玩游戲的玩家為已經離開的爸媽,在媽媽曾經經常去的廟里點了長明燈。雖然這座廟跟游戲外的那一座可能只有模型是一樣的。但她并沒有在乎過這是不是個游戲,為人子女應該做的,跟是否是游戲有什么關系呢。
一如
“我很早之前就見過你,不過你應該不記得了。”孔佑不好判斷她是不是故作堅強,就還是換話題,“那個時候你好像才上大學”
林疏雨展顏笑開,“我記得。”
“你記得”孔佑很意外,“你怎么會記得”
因為你是我的游戲目標啊。
乙女的游戲有個強制選項,必須要選個游戲目標。林疏雨的目標是隨機隨來的,對南韓娛樂圈完全不了解的玩家,先問g經常出現的那些目標都是誰,再從既然經常被選擇應該都不是什么爛人的目標池里,隨機點兵點將點到孔佑,就是這么隨意。
玩家和目標之前牽著一條紅線讓他們會時常偶遇,但玩家并不知道還有命運的紅線這回事。玩家偶然碰到了目標壓根就沒在意,當時她還在讀大學,孔佑是校慶登臺的表演嘉賓。彼時林疏雨只想著大學生活十分新奇,都沒再管游戲何況是目標。

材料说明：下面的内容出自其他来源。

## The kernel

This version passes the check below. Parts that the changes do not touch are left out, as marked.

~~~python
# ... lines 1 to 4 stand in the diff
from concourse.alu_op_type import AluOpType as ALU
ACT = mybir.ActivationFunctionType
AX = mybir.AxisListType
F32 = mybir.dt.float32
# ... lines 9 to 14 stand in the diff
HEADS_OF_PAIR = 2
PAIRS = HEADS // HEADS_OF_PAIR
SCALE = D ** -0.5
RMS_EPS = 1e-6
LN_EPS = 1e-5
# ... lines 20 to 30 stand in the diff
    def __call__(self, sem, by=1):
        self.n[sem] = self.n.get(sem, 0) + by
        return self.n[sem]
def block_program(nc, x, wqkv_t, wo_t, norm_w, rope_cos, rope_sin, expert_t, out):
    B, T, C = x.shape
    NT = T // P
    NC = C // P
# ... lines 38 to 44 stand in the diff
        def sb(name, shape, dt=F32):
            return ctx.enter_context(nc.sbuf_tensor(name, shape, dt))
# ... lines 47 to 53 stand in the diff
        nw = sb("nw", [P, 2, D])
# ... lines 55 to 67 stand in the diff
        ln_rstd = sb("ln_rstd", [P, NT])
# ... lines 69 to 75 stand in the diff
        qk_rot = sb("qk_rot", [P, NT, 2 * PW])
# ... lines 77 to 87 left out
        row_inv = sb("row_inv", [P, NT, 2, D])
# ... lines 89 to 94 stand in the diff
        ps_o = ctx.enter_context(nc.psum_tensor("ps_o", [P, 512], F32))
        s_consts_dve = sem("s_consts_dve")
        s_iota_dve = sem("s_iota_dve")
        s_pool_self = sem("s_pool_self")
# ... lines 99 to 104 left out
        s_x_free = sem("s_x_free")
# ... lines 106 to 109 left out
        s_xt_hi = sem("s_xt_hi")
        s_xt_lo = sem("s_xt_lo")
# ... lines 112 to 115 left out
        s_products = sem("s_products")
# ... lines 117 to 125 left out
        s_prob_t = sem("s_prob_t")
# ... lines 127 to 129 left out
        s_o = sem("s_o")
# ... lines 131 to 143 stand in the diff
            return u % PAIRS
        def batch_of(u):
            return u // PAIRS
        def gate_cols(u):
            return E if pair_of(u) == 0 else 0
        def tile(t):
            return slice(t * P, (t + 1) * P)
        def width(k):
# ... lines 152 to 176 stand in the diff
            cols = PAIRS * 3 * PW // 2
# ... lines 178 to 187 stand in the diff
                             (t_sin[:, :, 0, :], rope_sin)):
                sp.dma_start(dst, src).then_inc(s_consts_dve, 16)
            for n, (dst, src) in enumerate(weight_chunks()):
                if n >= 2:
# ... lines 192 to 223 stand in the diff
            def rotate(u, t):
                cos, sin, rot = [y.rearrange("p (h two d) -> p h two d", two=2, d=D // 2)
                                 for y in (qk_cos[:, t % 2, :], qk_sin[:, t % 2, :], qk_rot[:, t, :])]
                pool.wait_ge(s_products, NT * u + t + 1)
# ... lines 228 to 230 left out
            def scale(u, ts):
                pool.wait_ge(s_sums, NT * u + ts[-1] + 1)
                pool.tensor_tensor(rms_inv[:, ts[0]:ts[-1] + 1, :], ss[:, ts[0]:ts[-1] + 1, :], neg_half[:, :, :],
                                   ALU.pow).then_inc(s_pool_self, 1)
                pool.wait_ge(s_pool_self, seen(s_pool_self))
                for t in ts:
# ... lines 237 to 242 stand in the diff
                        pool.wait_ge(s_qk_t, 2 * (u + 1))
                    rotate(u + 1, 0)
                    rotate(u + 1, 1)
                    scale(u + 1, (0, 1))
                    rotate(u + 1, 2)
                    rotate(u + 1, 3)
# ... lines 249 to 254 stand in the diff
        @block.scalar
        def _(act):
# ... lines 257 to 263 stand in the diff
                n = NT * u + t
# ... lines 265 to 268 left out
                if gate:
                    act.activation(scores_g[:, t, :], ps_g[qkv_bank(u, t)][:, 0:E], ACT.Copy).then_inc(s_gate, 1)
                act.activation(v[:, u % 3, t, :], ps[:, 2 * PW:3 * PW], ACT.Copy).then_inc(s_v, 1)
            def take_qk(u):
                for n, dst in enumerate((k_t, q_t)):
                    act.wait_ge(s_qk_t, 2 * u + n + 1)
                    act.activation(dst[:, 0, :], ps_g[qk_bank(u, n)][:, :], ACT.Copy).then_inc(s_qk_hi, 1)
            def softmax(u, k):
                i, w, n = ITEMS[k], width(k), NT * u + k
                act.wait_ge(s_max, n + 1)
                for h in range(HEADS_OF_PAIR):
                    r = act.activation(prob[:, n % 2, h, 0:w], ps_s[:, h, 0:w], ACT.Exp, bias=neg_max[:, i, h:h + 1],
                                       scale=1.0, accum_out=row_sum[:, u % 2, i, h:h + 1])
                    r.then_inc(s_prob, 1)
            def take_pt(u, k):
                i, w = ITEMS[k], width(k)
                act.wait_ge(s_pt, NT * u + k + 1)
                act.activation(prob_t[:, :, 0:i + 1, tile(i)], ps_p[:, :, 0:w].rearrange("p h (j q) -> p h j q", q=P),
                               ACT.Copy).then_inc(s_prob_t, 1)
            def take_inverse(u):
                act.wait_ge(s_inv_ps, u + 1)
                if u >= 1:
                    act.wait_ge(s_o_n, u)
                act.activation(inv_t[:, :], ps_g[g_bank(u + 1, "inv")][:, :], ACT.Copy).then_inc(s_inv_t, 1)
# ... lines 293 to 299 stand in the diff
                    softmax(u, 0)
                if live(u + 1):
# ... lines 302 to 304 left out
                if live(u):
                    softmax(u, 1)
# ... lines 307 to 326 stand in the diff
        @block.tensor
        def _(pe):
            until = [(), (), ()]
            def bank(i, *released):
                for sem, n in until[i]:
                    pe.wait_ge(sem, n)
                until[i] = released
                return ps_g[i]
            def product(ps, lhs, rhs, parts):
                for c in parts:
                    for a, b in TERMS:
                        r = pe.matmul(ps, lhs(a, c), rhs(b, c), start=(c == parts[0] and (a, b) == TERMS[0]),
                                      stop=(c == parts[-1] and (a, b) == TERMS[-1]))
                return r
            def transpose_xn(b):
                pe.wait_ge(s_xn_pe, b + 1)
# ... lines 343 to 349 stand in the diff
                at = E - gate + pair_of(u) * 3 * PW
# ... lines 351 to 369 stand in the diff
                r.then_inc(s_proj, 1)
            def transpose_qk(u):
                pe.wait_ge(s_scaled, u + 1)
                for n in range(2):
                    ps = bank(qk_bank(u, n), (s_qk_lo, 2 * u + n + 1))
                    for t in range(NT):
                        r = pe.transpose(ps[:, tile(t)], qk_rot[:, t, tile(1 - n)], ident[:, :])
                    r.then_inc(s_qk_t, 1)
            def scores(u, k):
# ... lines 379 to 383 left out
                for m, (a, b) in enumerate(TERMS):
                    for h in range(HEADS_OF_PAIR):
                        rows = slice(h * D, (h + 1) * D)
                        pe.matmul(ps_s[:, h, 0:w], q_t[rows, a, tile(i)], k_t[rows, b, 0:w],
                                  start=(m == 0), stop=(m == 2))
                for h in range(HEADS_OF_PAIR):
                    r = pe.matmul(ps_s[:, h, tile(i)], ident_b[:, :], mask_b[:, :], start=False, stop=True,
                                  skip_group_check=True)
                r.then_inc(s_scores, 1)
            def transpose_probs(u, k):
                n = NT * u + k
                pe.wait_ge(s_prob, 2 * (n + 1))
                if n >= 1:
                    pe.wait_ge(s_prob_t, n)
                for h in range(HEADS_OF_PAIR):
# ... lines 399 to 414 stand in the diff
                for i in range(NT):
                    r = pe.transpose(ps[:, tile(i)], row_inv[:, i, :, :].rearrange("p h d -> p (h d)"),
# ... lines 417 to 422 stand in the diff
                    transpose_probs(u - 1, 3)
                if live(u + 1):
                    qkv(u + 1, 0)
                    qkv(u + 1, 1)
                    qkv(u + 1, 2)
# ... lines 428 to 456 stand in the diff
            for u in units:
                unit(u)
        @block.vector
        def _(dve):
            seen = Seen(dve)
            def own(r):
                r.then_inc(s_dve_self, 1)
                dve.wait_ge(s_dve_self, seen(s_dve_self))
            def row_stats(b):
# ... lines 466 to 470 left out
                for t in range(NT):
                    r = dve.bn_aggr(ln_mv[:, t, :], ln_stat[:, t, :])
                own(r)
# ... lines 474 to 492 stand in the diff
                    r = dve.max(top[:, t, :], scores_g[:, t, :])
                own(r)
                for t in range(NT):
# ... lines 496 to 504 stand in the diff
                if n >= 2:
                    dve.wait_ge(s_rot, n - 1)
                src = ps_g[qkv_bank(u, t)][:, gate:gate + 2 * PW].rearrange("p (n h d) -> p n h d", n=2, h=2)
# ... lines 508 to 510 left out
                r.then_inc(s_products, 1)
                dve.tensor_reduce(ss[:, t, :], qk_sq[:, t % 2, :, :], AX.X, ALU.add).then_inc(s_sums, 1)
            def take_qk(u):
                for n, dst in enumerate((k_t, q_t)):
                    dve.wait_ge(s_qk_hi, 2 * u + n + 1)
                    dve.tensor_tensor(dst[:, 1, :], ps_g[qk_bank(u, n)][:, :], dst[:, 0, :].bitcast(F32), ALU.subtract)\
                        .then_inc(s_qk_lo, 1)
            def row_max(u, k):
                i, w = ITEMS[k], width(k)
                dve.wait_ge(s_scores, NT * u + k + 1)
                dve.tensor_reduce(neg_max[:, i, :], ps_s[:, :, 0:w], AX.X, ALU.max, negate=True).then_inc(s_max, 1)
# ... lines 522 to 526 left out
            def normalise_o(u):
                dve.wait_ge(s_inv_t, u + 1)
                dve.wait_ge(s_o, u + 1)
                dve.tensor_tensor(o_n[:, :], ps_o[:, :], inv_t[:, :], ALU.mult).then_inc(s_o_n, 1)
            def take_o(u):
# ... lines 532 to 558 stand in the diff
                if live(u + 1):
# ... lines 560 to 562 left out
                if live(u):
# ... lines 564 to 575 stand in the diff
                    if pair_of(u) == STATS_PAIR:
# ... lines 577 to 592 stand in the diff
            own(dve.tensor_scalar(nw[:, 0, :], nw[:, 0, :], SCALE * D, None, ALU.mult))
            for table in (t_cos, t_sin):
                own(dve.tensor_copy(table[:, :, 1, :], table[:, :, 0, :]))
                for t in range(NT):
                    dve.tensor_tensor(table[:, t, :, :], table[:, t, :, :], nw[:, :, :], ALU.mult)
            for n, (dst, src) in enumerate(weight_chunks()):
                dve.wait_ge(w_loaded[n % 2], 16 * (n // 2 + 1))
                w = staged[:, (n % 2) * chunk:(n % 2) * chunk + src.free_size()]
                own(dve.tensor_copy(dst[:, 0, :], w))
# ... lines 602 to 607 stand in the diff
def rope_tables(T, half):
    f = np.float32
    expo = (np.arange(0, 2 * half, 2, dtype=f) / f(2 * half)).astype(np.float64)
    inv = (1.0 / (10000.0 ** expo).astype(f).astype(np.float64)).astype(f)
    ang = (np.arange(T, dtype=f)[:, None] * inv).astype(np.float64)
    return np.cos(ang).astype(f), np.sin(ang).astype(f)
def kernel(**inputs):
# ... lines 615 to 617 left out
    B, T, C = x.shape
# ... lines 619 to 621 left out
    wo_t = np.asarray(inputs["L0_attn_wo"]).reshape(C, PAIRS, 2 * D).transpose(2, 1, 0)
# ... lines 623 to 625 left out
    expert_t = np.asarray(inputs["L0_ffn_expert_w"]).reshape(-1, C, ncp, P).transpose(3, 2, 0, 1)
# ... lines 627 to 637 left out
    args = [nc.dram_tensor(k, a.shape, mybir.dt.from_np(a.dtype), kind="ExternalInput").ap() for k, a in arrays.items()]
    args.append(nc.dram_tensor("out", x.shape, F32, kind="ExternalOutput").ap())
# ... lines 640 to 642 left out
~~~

再怎么也不可能想到自己是目標的孔佑來了興趣,“那我們有段時間經常碰到,你也記得”
“記得啊,有一天好像碰到了七八次。”林疏雨記得很清楚,這都算得上玄幻事件了,同時好奇,“你之前怎么沒說過”
孔佑失笑,“你也沒說啊。”再解釋,“巧是真的很巧,可要是有個陌生人突然只是因為巧合而上來跟我打招呼,我也會覺得那個人很奇怪,我不能變成一個奇怪的人吧。”
單純就是覺得沒必要特意提起的林疏雨講,“你演技意外的好哎,跟姜東元去給我探班的時候,演的跟初次見面一樣。”
“我們確實是陌生人啊。”孔佑表示他也沒怎么演,“我服役了兩年呢,空白期那么長,退役后滿世界都是柏林影后的新聞,我在新聞上看到你才是初次見面很是驚奇,新聞見多了,再加上本來就知道要去見你,也就能自然的打招呼了。”想起來忍不住笑,“照這么說是你演的比較好,特別淡定。”
林疏雨也笑,“我在學校見到你的時候你就已經是孔佑了,家喻戶曉的孔佑,再見面還有什么不淡定的。”
趴在中島臺上看向她的孔佑想想真奇妙,“我當初好奇過,我們怎么會那么頻繁的碰到面,差點誤會你是什么私生,就是跟蹤狂那一類的粉絲。”
這倒是沒想到的林疏雨笑問,“怎么解開這個誤會的”
“看臉啊。”孔佑很是誠實,“你的臉怎么看都不像是私生,何況我們只在梨花女大那附近能碰到,出了那個范圍就碰不見了,你可能只在那個區域活動”
“差不多,上學的時候基本就是學校跟家,不怎么往外跑。”林疏雨頷首表示他猜的對,順帶調侃一句,“你還真容易被皮相所騙。”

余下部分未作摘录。